Onderwerp: Bezoek-historie

RSJ R-18/1285/GA, 15 april 2019, beroep
Uitspraakdatum:15-04-2019

Dit onderwerp bevat de volgende rubrieken.

nummer:          R-18/1285/GA

betreft: [Klager]           datum: 15 april 2019

De beroepscommissie als bedoeld in artikel 69, tweede lid, van de Penitentiaire beginselenwet (Pbw) heeft kennisgenomen van een bij het secretariaat van de Raad ingekomen beroepschrift, ingediend door mr. C. Maat, namens [Klager], verder te noemen klager, gericht tegen een uitspraak van 16 juli 2018 van de beklagcommissie bij de penitentiaire inrichting (p.i.) Alphen, alsmede van de overige stukken, waaronder de uitspraak waarvan beroep, welke in afschrift aan deze uitspraak is gehecht. Ter zitting van de beroepscommissie van 22 februari 2019, gehouden in het Justitieel Complex Zaanstad, is gehoord klager, bijgestaan door zijn raadsvrouw mr. J.M. Bekooy. De directeur heeft geen gebruik gemaakt van de gelegenheid te worden gehoord. Op grond van haar onderzoek overweegt en beslist de beroepscommissie als volgt:

1.         De inhoud van het beklag en de uitspraak van de beklagcommissie

Het beklag betreft de overplaatsing van klager naar de bijzondere zorgafdeling (AR-2018-266). De beklagcommissie heeft het beklag ongegrond verklaard op de gronden als in de aangehechte uitspraak weergegeven.

2.         De standpunten van klager en de directeur

Door en namens klager is in beroep het tegenover de beklagcommissie ingenomen standpunt als volgt – kort en zakelijk weergegeven – toegelicht.
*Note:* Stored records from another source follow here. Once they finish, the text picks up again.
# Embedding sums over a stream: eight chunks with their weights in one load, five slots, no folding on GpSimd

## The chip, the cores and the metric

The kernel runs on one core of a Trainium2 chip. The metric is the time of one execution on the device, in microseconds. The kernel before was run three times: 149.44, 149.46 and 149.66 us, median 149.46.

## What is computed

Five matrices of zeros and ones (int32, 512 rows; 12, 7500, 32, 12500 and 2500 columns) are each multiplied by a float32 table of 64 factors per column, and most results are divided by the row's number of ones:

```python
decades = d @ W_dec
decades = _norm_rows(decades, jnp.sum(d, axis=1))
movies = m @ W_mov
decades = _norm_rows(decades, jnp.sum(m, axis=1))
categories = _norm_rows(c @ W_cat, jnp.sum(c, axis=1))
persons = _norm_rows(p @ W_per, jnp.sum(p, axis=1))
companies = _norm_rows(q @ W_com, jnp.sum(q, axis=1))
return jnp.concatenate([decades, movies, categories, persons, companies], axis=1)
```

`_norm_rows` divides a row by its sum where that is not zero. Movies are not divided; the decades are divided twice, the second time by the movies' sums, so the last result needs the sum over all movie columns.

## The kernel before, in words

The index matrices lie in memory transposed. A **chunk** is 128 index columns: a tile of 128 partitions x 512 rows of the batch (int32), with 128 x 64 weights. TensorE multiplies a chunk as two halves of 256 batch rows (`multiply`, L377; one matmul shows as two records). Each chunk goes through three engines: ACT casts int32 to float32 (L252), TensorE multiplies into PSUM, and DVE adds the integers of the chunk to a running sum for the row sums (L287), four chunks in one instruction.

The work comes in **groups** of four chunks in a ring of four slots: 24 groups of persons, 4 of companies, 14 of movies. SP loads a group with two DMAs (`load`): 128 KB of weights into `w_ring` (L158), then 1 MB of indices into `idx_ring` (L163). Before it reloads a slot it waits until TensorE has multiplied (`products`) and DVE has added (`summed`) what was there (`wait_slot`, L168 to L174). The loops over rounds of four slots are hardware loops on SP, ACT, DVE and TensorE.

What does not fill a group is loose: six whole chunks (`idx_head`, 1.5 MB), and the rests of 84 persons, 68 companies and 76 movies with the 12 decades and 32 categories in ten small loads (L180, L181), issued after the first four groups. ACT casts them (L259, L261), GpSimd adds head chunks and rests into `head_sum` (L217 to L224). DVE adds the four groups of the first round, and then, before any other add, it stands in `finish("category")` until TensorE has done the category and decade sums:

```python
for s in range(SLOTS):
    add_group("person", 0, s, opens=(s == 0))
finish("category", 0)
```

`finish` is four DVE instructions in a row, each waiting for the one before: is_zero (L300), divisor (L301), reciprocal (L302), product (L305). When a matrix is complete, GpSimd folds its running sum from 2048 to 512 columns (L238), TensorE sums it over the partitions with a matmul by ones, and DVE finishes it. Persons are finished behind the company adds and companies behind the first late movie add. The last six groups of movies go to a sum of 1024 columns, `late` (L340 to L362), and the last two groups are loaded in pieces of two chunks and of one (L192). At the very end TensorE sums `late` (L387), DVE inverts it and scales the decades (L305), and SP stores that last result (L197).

Klager is op de bijzondere zorgafdeling geplaatst zonder dat hij met een psycholoog heeft gesproken en zonder dat een advies van de psycholoog is opgemaakt waarin staat dat klager naar de bijzondere zorgafdeling moest worden geplaatst. Klager heeft pas met een psycholoog gesproken nadat hij was overgeplaatst naar de bijzondere zorgafdeling. Klager kan zich prima redden op de reguliere afdeling en wil niet geplaatst worden op de bijzondere zorgafdeling. De directeur heeft zijn standpunt, zoals ingenomen tegenover de beklagcommissie, in beroep niet toegelicht.

3.         De beoordeling

Op grond van het dossier en het verhandelde ter zitting stelt de beroepscommissie het volgende vast. Klager is overgeplaatst naar de bijzondere zorgafdeling. De directeur stelt dat aan de beslissing om klager over te plaatsen naar de bijzondere zorgafdeling een advies van de inrichtingspsycholoog ten grondslag te hebben gelegd. Dit advies zit niet in het dossier. De secretaris van de beroepscommissie heeft op 29 januari 2019 contact opgenomen met de inrichting en verzocht het advies van de inrichtingspsycholoog toe te sturen, zodat de beroepscommissie daarvan kennis zou kunnen nemen. In reactie op dit verzoek is – kort en zakelijk weergegeven – geantwoord dat de p.i. geen beslissing kon overhandigen over de plaatsing van klager naar de bijzondere zorgafdeling, aangezien die overplaatsing nooit is geïndiceerd. Een advies van de inrichtingspsycholoog is niet aan de beroepscommissie toegezonden. Gelet op het voorgaande, in onderling verband en samenhang bezien, acht de beroepscommissie het niet aannemelijk geworden dat de directeur een advies van een inrichtingspsycholoog ten grondslag heeft gelegd aan de beslissing om klager te plaatsen op een bijzondere zorgafdeling. De beslissing van de directeur moet dan ook als onvoldoende onderbouwd worden aangemerkt. De beroepscommissie zal het beroep daarom gegrond verklaren, de uitspraak van de beklagcommissie vernietigen en het beklag alsnog gegrond verklaren. De beroepscommissie ziet geen aanleiding aan klager een tegemoetkoming toe te kennen, reeds nu daarom niet is verzocht.

4.         De uitspraak

De beroepscommissie verklaart het beroep gegrond, vernietigt de uitspraak van de beklagcommissie en verklaart het beklag alsnog gegrond.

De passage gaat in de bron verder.